Records:
· · · · ·

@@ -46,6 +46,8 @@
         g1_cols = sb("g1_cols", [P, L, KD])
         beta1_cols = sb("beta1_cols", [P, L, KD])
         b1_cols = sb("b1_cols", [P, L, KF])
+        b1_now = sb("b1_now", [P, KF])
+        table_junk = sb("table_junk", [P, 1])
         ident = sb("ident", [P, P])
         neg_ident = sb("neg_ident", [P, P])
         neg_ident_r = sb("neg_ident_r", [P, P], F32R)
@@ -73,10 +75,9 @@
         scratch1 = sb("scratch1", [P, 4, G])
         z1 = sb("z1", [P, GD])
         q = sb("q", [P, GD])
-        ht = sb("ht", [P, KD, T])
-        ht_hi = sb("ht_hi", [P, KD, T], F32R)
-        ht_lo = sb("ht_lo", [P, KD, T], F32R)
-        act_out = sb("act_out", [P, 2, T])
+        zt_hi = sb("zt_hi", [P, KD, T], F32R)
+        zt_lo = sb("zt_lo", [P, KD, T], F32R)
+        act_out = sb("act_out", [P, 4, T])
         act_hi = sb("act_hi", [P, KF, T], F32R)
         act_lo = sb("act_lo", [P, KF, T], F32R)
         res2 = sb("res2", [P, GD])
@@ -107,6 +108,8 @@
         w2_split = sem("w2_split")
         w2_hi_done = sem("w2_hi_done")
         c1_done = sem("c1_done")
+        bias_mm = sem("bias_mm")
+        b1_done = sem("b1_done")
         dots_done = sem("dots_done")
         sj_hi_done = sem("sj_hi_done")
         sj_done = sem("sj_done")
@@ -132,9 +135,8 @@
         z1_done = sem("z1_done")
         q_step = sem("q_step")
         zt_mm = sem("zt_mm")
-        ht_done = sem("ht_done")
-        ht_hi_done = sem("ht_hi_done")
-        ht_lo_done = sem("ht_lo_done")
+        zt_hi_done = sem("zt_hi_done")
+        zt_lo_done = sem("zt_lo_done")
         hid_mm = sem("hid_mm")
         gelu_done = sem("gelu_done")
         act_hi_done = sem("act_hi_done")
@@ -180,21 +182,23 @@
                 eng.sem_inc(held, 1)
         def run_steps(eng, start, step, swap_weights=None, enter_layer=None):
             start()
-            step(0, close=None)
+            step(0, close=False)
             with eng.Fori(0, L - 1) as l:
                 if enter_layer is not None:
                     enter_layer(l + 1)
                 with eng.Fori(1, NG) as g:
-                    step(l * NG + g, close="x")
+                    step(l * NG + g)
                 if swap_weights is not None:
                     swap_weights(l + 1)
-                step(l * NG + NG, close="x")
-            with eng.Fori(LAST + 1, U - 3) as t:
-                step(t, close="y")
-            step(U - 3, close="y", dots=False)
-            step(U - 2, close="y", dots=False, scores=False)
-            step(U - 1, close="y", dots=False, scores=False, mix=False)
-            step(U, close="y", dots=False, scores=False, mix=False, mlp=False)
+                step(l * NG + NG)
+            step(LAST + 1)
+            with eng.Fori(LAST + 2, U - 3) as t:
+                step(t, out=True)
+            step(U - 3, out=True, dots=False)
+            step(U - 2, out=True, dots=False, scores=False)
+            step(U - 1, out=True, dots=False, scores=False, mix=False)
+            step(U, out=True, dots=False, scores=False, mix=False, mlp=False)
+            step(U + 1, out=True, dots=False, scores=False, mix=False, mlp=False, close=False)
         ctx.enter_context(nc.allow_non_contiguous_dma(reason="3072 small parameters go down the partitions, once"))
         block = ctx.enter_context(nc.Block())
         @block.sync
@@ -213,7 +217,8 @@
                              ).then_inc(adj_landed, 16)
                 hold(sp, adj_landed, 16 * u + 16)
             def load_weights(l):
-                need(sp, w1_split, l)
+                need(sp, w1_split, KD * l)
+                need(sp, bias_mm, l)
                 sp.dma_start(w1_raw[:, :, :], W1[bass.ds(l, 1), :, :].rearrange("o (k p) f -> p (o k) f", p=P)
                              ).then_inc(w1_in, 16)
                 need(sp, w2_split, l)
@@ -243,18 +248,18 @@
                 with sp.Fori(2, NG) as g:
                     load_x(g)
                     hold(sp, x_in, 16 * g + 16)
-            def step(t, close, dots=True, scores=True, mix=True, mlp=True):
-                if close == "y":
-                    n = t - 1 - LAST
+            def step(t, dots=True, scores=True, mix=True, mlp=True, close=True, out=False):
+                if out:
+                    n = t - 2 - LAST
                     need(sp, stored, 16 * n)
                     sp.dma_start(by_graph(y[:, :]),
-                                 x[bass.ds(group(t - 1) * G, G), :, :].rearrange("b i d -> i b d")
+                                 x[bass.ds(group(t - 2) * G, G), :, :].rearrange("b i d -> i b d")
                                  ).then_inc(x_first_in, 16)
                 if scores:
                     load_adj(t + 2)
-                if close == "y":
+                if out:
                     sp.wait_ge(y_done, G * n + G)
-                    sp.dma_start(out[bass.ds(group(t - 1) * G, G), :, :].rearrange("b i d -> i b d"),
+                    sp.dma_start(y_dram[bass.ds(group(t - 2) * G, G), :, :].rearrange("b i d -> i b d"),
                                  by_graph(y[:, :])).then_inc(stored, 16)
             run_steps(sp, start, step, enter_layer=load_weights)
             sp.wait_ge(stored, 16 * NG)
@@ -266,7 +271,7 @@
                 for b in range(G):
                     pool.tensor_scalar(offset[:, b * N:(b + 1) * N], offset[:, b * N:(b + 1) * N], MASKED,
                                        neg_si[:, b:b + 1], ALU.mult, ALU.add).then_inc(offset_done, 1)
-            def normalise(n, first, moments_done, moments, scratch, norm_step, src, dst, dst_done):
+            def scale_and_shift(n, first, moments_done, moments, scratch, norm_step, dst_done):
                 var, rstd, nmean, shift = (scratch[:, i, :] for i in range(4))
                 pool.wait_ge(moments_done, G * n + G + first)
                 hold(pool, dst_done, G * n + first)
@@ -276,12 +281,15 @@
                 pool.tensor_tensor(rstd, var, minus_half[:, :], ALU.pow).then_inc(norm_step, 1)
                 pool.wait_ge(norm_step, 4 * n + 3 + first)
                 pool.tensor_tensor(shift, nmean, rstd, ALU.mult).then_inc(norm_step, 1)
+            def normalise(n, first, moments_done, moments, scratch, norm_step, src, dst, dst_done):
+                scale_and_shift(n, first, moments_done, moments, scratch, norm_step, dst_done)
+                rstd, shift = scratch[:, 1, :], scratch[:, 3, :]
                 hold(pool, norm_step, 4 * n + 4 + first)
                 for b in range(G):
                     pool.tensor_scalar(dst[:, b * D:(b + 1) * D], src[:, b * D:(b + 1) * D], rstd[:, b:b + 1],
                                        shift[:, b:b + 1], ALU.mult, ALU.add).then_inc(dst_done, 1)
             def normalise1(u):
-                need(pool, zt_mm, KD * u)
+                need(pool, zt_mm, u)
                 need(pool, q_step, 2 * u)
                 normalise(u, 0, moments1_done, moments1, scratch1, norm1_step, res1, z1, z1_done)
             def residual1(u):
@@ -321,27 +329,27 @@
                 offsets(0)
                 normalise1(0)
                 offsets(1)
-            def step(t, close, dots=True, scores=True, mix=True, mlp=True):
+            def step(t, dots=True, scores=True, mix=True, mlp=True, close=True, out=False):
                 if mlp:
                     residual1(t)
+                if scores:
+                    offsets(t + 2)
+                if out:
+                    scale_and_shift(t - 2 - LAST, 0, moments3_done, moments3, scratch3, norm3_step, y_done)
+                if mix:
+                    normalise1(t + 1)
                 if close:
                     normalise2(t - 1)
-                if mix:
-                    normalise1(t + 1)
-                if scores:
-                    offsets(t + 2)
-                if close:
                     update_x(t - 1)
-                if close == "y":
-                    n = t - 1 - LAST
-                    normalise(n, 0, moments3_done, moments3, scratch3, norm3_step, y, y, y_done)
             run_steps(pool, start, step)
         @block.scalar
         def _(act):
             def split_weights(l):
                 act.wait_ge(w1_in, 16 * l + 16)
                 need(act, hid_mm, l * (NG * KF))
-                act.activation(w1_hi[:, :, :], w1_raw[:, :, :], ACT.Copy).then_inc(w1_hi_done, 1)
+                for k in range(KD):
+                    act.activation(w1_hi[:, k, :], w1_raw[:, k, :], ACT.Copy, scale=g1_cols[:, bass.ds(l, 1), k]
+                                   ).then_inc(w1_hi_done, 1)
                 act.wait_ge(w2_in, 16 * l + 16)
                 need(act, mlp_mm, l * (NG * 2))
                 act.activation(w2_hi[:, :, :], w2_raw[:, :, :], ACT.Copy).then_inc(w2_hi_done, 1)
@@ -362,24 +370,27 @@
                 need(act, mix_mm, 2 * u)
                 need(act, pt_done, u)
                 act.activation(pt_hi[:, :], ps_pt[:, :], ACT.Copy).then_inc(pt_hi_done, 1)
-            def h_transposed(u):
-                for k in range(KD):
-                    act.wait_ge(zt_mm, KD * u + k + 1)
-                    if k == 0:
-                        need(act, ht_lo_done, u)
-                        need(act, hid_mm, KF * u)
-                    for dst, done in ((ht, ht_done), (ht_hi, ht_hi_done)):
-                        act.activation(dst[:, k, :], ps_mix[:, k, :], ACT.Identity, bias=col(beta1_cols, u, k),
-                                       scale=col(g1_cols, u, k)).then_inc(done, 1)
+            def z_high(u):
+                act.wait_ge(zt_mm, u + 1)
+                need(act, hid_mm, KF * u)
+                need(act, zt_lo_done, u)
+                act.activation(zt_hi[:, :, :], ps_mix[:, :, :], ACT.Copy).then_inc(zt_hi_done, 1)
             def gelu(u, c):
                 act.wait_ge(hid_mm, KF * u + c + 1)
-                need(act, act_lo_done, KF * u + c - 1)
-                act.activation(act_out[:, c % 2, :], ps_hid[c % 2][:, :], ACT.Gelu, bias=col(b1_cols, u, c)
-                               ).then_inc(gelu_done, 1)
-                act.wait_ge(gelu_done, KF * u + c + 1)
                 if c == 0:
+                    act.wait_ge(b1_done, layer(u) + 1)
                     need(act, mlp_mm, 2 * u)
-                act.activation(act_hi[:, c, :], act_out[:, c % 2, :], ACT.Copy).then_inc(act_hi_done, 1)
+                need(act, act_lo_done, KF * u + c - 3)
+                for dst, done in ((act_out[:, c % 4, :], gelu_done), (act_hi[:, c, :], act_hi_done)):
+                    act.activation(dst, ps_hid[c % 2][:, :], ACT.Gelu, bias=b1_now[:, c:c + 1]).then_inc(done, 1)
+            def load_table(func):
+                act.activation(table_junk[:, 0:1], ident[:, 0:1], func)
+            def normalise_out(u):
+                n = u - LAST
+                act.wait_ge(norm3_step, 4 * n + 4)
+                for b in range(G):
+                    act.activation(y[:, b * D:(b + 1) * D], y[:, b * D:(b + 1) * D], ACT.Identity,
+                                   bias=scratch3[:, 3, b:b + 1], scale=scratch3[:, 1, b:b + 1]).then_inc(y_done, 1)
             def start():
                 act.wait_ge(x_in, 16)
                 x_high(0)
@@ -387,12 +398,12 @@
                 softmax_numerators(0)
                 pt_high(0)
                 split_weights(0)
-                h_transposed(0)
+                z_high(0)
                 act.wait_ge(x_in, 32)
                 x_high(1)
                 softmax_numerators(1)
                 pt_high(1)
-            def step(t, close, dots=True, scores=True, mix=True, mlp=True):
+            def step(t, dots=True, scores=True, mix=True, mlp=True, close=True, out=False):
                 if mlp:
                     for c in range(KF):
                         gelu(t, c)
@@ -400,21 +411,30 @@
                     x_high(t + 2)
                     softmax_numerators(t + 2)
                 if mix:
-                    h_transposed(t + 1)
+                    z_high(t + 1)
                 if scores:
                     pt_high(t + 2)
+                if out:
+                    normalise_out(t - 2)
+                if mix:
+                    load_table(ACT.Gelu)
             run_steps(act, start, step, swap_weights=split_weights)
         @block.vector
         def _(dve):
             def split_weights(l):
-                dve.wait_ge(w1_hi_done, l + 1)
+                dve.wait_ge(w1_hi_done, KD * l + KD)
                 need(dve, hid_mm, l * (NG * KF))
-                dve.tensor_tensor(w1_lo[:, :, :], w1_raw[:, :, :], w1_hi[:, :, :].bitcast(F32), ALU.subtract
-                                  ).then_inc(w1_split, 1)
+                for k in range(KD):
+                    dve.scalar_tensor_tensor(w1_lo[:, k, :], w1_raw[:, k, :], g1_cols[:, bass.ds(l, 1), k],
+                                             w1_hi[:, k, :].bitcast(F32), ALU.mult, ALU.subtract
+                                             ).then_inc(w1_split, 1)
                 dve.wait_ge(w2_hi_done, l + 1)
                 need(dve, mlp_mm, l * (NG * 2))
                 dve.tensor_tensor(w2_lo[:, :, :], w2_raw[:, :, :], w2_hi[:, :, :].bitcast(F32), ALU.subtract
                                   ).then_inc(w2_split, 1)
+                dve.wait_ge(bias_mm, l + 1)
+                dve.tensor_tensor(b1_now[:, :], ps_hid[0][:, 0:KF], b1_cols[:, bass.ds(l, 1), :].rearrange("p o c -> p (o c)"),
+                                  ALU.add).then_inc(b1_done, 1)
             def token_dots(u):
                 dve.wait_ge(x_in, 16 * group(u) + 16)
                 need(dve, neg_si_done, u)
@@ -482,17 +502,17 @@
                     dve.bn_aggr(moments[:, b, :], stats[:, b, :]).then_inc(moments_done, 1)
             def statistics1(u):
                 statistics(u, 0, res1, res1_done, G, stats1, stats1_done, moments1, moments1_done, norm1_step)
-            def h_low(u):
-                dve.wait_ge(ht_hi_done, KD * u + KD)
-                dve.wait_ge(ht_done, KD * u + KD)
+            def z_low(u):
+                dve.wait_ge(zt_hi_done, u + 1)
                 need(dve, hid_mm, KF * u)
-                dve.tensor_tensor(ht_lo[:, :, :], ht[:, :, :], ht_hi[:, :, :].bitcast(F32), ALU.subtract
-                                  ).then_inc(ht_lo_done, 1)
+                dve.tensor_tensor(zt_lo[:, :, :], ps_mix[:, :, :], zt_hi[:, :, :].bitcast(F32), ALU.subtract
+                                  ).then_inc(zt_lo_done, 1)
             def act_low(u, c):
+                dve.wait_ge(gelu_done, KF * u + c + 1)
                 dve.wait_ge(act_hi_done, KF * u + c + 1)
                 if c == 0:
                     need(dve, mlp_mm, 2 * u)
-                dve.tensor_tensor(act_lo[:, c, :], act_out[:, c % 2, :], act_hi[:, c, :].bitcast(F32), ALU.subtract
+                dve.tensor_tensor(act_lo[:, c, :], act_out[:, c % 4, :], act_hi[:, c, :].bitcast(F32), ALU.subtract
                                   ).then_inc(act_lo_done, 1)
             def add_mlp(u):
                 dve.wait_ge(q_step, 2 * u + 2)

· · · · ·

Directions for this task: Could you please copy the lines above exactly, beginning at the first and ending at the line that contains "[P, P], F32R)"?

Solution for this problem:
@@ -46,6 +46,8 @@
         g1_cols = sb("g1_cols", [P, L, KD])
         beta1_cols = sb("beta1_cols", [P, L, KD])
         b1_cols = sb("b1_cols", [P, L, KF])
+        b1_now = sb("b1_now", [P, KF])
+        table_junk = sb("table_junk", [P, 1])
         ident = sb("ident", [P, P])
         neg_ident = sb("neg_ident", [P, P])
         neg_ident_r = sb("neg_ident_r", [P, P], F32R)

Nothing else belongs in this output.